What this task involves: Of the entries below, return exactly those lines that fall between the one containing "8. Tail of unit" and the one containing "9. Last trip: tail", the two end lines included.
--- Supplied records Enclosed Below ---
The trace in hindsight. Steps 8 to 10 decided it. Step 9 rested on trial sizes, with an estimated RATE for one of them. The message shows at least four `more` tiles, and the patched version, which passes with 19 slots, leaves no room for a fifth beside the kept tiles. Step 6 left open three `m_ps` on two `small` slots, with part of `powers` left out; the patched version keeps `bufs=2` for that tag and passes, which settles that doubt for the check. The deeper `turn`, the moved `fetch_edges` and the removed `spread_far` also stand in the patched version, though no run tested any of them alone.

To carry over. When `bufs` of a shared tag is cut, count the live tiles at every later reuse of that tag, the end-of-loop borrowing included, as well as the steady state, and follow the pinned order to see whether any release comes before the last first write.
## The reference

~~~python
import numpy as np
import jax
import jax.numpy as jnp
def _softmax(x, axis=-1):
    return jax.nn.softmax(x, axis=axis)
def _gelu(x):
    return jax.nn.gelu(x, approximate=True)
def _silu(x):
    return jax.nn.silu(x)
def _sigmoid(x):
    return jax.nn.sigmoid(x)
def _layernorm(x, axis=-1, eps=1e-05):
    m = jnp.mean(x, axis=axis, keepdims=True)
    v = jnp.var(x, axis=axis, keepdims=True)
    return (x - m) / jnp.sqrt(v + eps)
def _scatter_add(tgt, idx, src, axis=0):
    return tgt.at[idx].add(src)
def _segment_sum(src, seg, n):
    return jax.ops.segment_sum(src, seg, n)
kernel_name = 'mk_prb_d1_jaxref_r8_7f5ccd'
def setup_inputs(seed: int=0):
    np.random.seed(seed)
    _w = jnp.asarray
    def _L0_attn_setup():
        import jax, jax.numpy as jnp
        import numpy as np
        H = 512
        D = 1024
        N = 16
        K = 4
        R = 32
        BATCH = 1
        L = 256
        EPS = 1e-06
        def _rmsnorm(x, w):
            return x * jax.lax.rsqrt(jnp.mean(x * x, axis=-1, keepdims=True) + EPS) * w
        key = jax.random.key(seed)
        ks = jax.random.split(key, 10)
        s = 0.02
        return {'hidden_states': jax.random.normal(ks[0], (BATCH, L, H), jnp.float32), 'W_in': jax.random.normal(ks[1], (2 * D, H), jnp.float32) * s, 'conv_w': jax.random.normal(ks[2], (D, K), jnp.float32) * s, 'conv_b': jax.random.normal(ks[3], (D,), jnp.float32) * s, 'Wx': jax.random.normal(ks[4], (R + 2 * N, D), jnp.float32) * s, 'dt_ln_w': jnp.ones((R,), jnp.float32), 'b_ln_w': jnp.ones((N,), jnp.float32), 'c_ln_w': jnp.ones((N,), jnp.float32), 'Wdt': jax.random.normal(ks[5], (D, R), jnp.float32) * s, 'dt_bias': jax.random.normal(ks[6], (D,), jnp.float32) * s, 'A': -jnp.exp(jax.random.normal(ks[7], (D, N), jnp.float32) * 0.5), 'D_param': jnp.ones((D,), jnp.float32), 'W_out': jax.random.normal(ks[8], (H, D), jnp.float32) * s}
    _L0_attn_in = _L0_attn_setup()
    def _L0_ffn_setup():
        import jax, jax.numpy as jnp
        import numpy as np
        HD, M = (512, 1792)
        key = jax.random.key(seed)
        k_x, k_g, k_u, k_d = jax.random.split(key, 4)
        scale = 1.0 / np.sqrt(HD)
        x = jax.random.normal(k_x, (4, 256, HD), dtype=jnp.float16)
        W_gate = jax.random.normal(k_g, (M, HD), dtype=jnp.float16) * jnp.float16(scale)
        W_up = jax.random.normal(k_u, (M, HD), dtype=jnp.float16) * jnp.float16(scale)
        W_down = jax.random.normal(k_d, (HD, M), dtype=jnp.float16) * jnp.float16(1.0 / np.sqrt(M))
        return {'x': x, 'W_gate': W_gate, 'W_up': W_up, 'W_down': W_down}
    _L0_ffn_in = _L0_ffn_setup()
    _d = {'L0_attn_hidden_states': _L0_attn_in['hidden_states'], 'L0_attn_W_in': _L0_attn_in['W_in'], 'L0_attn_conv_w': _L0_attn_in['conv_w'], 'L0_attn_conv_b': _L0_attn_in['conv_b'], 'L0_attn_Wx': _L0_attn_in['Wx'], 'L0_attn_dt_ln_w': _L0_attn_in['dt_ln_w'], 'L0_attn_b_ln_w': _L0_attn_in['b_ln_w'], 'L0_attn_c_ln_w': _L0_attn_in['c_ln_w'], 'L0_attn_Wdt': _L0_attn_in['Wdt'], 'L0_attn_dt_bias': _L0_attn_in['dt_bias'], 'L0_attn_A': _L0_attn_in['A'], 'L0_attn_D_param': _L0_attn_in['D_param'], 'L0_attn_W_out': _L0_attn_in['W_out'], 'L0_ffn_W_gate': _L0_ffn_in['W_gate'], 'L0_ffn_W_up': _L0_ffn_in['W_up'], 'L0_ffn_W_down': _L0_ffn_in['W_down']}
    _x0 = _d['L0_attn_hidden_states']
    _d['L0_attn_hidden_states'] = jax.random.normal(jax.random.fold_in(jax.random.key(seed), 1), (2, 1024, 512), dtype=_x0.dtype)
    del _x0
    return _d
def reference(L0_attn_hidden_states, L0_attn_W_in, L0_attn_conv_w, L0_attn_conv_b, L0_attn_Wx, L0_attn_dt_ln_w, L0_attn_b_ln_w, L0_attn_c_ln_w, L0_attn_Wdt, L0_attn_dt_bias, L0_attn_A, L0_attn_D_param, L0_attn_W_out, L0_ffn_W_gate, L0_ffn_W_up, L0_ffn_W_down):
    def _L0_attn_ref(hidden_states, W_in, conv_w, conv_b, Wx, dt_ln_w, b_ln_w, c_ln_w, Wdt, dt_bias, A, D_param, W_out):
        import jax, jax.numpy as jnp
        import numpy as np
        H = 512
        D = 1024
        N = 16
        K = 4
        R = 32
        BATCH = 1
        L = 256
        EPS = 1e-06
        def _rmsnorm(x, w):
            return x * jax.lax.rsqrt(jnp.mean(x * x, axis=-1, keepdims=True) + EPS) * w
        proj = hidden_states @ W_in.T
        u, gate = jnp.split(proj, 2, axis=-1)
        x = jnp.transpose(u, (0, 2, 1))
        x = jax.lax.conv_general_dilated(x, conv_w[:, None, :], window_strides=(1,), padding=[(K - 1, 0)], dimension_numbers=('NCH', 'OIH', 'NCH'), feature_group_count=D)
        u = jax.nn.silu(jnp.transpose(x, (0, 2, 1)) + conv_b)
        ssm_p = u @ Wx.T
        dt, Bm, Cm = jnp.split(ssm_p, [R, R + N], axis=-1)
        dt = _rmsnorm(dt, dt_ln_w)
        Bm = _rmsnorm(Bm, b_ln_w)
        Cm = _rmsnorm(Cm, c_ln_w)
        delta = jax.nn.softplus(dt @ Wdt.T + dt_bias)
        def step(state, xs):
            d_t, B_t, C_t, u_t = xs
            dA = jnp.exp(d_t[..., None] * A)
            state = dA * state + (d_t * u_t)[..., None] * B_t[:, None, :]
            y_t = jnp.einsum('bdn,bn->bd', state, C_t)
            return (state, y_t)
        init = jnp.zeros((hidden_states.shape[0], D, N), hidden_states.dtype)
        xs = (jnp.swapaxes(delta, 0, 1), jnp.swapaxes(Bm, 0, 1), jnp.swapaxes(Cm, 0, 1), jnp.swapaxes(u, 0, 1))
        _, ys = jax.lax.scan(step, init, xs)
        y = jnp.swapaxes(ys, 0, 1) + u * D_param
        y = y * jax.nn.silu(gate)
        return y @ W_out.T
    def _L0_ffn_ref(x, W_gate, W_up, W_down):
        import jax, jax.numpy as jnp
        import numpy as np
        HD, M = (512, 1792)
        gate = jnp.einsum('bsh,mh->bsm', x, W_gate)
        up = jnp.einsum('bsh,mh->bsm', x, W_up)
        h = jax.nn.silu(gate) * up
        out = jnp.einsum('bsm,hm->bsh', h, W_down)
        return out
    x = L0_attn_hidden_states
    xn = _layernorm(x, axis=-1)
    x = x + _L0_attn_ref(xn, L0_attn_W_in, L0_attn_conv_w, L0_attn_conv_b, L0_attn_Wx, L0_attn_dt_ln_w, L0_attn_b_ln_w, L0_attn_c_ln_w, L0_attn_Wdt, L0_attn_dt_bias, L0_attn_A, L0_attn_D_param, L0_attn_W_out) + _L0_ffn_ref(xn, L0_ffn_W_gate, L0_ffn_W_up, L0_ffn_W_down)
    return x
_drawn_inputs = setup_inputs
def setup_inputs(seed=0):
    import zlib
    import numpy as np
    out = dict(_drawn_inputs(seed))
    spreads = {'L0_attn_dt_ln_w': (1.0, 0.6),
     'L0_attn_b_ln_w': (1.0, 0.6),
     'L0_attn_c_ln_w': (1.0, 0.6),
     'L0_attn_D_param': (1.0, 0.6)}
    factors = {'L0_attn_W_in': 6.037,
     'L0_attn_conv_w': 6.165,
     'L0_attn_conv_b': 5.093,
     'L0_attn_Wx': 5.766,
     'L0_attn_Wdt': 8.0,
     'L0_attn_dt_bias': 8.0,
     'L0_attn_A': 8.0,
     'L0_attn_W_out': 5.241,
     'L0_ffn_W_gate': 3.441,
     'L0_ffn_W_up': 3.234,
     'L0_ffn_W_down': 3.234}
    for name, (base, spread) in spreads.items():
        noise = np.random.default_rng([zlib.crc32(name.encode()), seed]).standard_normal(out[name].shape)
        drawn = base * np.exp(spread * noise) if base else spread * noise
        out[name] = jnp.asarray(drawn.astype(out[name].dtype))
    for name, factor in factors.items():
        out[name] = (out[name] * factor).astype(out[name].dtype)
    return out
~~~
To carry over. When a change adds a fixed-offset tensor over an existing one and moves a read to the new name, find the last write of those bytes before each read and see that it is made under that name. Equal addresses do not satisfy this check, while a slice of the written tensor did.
--- End of Enclosed Supplied records ---
--- Supplied records Enclosed Below ---
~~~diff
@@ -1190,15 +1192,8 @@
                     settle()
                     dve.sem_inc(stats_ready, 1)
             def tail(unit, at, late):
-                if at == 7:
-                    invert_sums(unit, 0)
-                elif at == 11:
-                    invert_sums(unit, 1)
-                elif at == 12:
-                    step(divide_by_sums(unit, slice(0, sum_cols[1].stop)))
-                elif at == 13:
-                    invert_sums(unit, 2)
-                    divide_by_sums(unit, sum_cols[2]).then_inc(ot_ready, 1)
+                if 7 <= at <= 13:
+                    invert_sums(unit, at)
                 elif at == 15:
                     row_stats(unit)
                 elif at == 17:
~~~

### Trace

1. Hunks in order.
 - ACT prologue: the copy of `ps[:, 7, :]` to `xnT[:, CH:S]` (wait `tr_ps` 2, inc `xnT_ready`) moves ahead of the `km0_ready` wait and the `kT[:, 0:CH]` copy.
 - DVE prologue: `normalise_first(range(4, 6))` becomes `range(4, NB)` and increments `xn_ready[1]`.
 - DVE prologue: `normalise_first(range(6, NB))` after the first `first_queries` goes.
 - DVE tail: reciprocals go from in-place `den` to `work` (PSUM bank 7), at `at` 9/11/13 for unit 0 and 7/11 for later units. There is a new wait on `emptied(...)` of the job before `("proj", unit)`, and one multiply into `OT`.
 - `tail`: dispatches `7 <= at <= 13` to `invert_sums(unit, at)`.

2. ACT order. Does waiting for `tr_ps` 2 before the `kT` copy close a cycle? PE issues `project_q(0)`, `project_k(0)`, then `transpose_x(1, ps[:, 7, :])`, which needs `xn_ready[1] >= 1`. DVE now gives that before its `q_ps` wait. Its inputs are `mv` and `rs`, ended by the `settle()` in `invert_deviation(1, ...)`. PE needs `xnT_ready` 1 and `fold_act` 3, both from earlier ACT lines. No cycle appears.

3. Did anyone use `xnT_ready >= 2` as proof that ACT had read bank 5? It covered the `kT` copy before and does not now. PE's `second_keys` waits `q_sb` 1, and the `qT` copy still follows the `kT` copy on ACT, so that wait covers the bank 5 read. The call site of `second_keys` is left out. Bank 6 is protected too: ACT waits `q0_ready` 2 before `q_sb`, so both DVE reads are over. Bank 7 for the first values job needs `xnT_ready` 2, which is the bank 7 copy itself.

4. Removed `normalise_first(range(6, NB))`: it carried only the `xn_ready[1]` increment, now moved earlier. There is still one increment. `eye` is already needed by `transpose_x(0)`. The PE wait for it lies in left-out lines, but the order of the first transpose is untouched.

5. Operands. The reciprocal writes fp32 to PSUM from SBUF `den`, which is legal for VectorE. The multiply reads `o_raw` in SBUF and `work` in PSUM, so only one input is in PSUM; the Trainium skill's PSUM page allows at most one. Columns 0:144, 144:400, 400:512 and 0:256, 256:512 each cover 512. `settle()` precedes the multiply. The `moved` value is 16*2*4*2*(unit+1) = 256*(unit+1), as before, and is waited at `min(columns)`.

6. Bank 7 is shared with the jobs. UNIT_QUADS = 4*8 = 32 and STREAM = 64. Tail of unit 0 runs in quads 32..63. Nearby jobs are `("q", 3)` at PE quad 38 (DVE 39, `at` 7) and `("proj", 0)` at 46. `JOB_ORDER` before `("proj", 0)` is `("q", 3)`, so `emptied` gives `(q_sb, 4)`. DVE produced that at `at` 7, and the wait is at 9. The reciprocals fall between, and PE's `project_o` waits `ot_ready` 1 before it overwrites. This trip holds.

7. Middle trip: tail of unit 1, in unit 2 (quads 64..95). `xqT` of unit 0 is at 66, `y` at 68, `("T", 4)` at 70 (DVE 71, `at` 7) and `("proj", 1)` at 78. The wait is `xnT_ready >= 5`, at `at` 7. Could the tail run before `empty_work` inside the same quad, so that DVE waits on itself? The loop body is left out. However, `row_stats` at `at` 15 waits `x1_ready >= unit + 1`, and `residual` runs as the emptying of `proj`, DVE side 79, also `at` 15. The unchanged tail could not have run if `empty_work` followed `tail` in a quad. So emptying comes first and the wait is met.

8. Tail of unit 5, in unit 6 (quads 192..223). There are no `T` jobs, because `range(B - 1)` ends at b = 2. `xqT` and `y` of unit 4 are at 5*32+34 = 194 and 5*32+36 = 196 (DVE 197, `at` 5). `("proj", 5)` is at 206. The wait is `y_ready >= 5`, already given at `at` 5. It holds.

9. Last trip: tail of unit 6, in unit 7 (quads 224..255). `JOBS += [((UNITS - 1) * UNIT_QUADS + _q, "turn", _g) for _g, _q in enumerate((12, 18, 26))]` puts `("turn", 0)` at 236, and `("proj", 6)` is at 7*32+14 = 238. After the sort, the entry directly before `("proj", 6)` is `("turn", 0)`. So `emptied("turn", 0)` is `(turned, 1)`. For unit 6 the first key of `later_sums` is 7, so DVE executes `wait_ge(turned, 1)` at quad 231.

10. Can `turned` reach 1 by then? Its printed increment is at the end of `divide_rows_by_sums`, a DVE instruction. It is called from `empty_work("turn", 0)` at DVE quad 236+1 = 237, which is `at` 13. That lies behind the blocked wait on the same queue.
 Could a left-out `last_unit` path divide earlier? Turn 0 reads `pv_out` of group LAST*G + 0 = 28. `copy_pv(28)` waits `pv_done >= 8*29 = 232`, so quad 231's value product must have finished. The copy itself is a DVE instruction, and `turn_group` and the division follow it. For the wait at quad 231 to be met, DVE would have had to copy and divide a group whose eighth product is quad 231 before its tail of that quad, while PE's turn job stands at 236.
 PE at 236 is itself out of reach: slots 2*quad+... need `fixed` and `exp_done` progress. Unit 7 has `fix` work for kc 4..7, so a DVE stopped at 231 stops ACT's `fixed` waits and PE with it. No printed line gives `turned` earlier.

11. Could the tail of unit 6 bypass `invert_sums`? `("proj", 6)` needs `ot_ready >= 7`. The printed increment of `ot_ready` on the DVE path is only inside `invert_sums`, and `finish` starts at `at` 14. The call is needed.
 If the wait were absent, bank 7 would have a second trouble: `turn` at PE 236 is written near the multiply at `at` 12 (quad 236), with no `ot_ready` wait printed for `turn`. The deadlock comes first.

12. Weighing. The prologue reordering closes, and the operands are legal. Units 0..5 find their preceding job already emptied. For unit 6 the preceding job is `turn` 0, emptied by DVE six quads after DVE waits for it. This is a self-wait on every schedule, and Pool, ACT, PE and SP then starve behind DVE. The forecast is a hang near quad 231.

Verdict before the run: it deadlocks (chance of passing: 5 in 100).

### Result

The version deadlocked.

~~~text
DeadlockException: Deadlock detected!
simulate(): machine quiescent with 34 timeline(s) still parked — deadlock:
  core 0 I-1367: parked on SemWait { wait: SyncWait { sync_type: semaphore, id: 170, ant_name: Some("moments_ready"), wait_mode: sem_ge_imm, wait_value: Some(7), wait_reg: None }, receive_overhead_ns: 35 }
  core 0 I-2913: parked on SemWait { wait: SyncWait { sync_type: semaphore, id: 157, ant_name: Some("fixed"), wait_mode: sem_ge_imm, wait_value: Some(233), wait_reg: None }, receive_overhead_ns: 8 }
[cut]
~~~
--- End of Enclosed Supplied records ---
--- Supplied records Enclosed Below ---
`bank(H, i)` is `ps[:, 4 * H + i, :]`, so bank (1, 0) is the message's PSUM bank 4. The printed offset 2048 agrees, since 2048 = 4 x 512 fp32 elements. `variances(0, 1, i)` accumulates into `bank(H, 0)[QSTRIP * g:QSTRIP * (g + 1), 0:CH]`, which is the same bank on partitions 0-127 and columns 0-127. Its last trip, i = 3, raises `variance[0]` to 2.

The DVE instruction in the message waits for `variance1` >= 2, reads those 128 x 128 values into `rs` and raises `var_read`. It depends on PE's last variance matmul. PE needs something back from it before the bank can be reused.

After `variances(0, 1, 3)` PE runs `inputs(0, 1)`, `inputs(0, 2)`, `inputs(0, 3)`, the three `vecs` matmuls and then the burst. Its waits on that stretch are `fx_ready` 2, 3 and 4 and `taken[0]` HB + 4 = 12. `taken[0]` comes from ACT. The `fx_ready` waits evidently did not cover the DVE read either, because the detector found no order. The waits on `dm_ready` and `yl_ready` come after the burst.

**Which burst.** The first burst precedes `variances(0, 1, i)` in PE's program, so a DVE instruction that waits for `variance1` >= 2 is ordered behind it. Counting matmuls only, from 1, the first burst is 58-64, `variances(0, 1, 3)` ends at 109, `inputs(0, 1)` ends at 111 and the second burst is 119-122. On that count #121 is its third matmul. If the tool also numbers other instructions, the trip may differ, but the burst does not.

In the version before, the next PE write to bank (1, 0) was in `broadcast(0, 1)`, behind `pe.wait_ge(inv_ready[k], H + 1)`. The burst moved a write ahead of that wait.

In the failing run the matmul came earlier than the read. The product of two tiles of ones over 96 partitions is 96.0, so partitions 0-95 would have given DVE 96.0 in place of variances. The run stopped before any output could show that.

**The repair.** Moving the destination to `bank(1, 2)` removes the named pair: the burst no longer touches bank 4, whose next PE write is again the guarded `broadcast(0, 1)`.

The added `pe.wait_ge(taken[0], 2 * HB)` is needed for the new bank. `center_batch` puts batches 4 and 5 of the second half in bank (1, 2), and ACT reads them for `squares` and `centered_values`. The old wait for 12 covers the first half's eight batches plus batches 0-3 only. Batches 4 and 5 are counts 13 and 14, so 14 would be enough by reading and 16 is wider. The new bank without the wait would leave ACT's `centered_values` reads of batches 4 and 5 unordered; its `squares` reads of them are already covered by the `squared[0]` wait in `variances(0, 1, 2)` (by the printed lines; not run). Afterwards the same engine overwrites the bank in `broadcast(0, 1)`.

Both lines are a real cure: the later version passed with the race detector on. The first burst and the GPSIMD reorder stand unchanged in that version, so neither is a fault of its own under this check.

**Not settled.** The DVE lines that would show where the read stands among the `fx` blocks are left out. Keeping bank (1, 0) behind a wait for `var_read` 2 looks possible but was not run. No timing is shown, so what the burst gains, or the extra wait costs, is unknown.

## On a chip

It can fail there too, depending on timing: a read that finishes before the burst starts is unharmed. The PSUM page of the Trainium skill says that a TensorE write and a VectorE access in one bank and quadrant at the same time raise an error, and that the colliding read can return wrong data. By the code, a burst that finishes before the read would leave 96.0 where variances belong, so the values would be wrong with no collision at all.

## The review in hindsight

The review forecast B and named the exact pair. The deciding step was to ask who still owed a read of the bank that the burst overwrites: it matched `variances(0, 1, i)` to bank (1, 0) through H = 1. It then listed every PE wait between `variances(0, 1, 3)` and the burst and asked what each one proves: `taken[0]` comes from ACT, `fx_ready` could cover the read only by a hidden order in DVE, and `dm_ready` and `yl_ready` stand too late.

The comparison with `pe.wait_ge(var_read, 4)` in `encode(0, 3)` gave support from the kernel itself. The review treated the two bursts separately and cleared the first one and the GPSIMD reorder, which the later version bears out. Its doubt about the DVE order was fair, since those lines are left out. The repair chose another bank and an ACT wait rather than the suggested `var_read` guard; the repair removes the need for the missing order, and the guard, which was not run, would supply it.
--- End of Enclosed Supplied records ---
Solution for this exercise:
8. Tail of unit 5, in unit 6 (quads 192..223). There are no `T` jobs, because `range(B - 1)` ends at b = 2. `xqT` and `y` of unit 4 are at 5*32+34 = 194 and 5*32+36 = 196 (DVE 197, `at` 5). `("proj", 5)` is at 206. The wait is `y_ready >= 5`, already given at `at` 5. It holds.

9. Last trip: tail of unit 6, in unit 7 (quads 224..255). `JOBS += [((UNITS - 1) * UNIT_QUADS + _q, "turn", _g) for _g, _q in enumerate((12, 18, 26))]` puts `("turn", 0)` at 236, and `("proj", 6)` is at 7*32+14 = 238. After the sort, the entry directly before `("proj", 6)` is `("turn", 0)`. So `emptied("turn", 0)` is `(turned, 1)`. For unit 6 the first key of `later_sums` is 7, so DVE executes `wait_ge(turned, 1)` at quad 231.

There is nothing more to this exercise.